In different areas, steady state has slightly different meanings, so please be aware of that.
We want a theory to study the qualitative properties of solutions of differential equations, without solving the equations explicitly.
Moreover, we often want to know whether a certain property of these solutions remains unchanged if the system is subjected to various changes (often called perturbations).
It is very important to be able to study how sensitive the particular model is to small perturbations or changes of initial conditions and of various paramters.
This leads us to an area of DEQ called Stability Analysis using phase space methods and we would consider this for both autonomous and nonautonomous systems under the umbrella of the term equilibrium.
Autonomous
Definition: The equilibrium solution ${y}0$ of an autonomous system $y' = f(y)$ is said to be stable if for each number $\varepsilon$ $>0$ we can find a number $\delta$ $>0$ (depending on $\varepsilon$) such that if $\psi(t)$ is any solution of $y' = f(y)$ having $\Vert$ $\psi(t)$ $- {y_0}$ $\Vert$ $<$ $\delta$, then the solution $\psi(t)$ exists for all $t \geq {t_0}$ and $\Vert$ $\psi(t)$ $- {y_0}$ $\Vert$ $<$ $\varepsilon$ for $t \geq {t_0}$ (where for convenience the norm is the Euclidean distance that makes neighborhoods spherical).

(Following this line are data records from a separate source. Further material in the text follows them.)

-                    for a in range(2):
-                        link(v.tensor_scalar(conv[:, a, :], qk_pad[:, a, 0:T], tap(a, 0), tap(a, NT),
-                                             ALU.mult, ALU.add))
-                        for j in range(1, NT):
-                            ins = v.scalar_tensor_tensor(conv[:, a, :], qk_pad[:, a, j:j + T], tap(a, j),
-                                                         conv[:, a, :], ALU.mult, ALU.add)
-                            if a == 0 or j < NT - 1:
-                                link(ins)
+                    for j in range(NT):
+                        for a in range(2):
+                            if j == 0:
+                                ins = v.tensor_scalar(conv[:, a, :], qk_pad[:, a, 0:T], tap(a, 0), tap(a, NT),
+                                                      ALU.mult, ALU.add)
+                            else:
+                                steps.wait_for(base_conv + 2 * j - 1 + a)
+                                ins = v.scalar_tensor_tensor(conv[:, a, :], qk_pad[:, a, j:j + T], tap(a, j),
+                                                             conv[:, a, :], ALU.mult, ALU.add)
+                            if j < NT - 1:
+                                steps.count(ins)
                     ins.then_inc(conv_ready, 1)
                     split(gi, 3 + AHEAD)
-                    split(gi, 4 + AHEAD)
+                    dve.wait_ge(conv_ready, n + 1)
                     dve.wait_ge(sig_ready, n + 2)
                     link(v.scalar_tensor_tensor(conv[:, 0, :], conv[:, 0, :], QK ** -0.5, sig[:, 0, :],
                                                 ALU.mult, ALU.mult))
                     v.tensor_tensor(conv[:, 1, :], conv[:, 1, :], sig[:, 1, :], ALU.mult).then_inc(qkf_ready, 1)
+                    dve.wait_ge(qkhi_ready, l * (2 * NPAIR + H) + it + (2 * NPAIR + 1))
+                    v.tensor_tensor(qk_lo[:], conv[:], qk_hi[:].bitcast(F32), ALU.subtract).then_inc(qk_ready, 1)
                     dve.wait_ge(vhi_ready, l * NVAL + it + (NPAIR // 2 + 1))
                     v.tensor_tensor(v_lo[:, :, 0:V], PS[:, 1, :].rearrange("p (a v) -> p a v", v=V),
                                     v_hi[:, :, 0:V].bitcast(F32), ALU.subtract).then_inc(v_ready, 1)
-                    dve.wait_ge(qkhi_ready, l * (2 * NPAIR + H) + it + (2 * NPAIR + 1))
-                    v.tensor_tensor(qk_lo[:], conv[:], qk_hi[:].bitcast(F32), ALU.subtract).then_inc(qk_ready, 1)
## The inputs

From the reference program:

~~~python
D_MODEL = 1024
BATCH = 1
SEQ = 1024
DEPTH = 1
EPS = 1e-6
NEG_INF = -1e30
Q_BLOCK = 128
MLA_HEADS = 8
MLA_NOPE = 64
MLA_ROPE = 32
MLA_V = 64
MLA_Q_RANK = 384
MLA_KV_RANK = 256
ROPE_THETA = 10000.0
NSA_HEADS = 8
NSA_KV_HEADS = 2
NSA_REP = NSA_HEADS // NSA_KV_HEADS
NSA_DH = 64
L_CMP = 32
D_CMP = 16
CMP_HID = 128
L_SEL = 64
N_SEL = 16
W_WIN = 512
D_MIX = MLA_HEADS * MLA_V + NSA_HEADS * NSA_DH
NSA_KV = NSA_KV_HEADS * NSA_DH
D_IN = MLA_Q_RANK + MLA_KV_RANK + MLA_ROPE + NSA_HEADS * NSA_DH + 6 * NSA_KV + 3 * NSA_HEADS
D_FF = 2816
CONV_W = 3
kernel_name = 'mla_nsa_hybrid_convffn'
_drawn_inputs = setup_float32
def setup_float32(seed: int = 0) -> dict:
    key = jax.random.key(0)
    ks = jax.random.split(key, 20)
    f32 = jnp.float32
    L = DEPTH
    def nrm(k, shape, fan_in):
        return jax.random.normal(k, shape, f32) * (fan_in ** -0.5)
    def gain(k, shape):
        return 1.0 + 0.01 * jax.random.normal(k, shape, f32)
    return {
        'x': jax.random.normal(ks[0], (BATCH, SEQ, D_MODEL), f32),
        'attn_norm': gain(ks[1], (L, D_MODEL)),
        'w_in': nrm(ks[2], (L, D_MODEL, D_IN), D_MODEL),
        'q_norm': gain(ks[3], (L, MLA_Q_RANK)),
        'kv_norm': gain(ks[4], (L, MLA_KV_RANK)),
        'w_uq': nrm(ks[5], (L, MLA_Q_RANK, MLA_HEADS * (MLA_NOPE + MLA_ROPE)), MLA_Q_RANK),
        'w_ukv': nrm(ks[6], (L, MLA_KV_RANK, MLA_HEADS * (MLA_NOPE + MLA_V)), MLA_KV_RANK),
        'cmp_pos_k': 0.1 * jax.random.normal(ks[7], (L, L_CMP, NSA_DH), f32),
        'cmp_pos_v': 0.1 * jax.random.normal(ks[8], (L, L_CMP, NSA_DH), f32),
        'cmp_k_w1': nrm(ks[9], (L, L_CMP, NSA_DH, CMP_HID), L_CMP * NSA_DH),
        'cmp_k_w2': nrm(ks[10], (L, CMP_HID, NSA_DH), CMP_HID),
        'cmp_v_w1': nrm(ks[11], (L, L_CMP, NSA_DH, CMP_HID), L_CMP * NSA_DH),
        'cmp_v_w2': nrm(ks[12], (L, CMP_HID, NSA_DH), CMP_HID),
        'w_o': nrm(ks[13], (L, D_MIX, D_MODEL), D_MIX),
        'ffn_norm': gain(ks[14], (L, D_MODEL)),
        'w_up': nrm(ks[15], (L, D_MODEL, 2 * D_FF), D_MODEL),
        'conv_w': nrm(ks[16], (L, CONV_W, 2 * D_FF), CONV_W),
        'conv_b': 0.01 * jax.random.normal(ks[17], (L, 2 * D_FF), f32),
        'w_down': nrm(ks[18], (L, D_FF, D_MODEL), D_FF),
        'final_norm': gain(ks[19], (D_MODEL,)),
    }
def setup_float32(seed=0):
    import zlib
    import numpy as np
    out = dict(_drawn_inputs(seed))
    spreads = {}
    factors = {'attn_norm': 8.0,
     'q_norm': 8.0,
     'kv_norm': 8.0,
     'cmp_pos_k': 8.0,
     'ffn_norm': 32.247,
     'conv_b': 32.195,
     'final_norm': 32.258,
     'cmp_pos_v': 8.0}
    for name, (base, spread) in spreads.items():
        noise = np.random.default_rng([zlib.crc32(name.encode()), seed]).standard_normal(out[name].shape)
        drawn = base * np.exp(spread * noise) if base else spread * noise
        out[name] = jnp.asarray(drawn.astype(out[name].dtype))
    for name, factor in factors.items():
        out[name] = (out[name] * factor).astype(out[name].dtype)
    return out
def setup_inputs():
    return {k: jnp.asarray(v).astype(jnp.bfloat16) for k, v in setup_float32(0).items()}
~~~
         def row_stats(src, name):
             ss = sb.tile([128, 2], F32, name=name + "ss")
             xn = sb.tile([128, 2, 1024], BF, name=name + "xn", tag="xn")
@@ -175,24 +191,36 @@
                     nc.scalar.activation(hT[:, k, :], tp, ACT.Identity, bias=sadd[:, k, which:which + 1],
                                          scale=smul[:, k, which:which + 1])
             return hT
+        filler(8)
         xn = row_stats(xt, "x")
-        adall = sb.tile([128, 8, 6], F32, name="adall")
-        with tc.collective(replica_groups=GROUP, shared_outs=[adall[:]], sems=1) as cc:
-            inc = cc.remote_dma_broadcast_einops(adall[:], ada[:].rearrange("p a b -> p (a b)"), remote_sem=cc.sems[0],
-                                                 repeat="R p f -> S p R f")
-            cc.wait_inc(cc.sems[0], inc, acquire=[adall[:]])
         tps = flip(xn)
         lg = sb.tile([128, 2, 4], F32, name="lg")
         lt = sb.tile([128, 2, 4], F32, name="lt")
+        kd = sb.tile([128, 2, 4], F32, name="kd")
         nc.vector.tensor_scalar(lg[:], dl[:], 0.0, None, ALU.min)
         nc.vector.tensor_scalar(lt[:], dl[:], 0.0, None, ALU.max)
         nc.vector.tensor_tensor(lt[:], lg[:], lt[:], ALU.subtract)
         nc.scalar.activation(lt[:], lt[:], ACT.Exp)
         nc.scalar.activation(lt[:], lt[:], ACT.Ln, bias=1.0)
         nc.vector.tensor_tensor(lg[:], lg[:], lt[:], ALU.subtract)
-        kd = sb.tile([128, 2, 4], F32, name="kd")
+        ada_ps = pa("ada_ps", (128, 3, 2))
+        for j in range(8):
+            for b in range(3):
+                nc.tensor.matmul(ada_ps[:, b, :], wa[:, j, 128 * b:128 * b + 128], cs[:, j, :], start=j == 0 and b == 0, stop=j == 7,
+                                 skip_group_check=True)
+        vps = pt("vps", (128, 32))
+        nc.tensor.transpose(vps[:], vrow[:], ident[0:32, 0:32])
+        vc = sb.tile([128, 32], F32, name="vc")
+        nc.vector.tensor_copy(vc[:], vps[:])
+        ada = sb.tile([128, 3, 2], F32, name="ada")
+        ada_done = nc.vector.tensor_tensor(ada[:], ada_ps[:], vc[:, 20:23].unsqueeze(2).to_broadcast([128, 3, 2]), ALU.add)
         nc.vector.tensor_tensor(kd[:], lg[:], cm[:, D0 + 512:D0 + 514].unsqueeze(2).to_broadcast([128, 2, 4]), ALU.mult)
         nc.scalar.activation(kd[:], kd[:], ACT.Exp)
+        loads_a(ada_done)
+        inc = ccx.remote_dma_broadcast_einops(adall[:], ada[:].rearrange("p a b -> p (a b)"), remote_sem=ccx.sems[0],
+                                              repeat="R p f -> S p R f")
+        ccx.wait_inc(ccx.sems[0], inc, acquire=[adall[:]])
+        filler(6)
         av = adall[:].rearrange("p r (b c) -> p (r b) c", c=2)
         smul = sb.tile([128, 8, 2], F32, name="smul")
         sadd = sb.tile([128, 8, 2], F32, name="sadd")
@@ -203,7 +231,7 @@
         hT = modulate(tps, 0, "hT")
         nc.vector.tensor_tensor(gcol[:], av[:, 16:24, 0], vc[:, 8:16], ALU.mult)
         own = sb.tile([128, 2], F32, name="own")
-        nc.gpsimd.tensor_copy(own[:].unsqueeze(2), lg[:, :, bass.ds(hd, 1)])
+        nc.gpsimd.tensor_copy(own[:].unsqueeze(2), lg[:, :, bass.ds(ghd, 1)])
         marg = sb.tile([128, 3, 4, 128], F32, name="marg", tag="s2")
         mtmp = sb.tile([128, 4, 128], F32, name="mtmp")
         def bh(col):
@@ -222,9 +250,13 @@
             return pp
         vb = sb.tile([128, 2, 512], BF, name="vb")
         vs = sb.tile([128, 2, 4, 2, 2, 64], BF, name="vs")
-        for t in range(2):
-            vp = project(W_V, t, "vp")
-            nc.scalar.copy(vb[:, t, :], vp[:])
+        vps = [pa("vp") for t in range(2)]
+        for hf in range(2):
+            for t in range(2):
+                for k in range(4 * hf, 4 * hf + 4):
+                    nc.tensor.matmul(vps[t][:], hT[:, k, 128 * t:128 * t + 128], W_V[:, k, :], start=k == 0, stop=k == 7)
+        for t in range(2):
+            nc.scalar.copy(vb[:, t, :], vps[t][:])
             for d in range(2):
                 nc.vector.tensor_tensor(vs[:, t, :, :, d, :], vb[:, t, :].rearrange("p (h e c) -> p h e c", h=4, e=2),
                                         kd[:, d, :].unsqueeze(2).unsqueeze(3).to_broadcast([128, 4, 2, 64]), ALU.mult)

Definition: The equilibrium solution ${y_0}$ is said to be asymptotically stable if it is stable and if there exists a number ${\delta_0}$ $> 0$ such that if $\psi(t)$ is any solution of $y' = f(y)$ having $\Vert$ $\psi(t)$ $- {y_0}$ $\Vert$ $<$ ${\delta_0}$, then $\lim_{t\rightarrow+\infty}$ $\psi(t)$ = ${y_0}$.
The equilibrium solution ${y_0}$ is said to be unstable if it is not stable.
Equivalent definitions can be written for the nonautonomous system $y' = f(t, y)$.
Now we can add notions of globally asymptoctically stable, regions of asymptotic stability and so forth.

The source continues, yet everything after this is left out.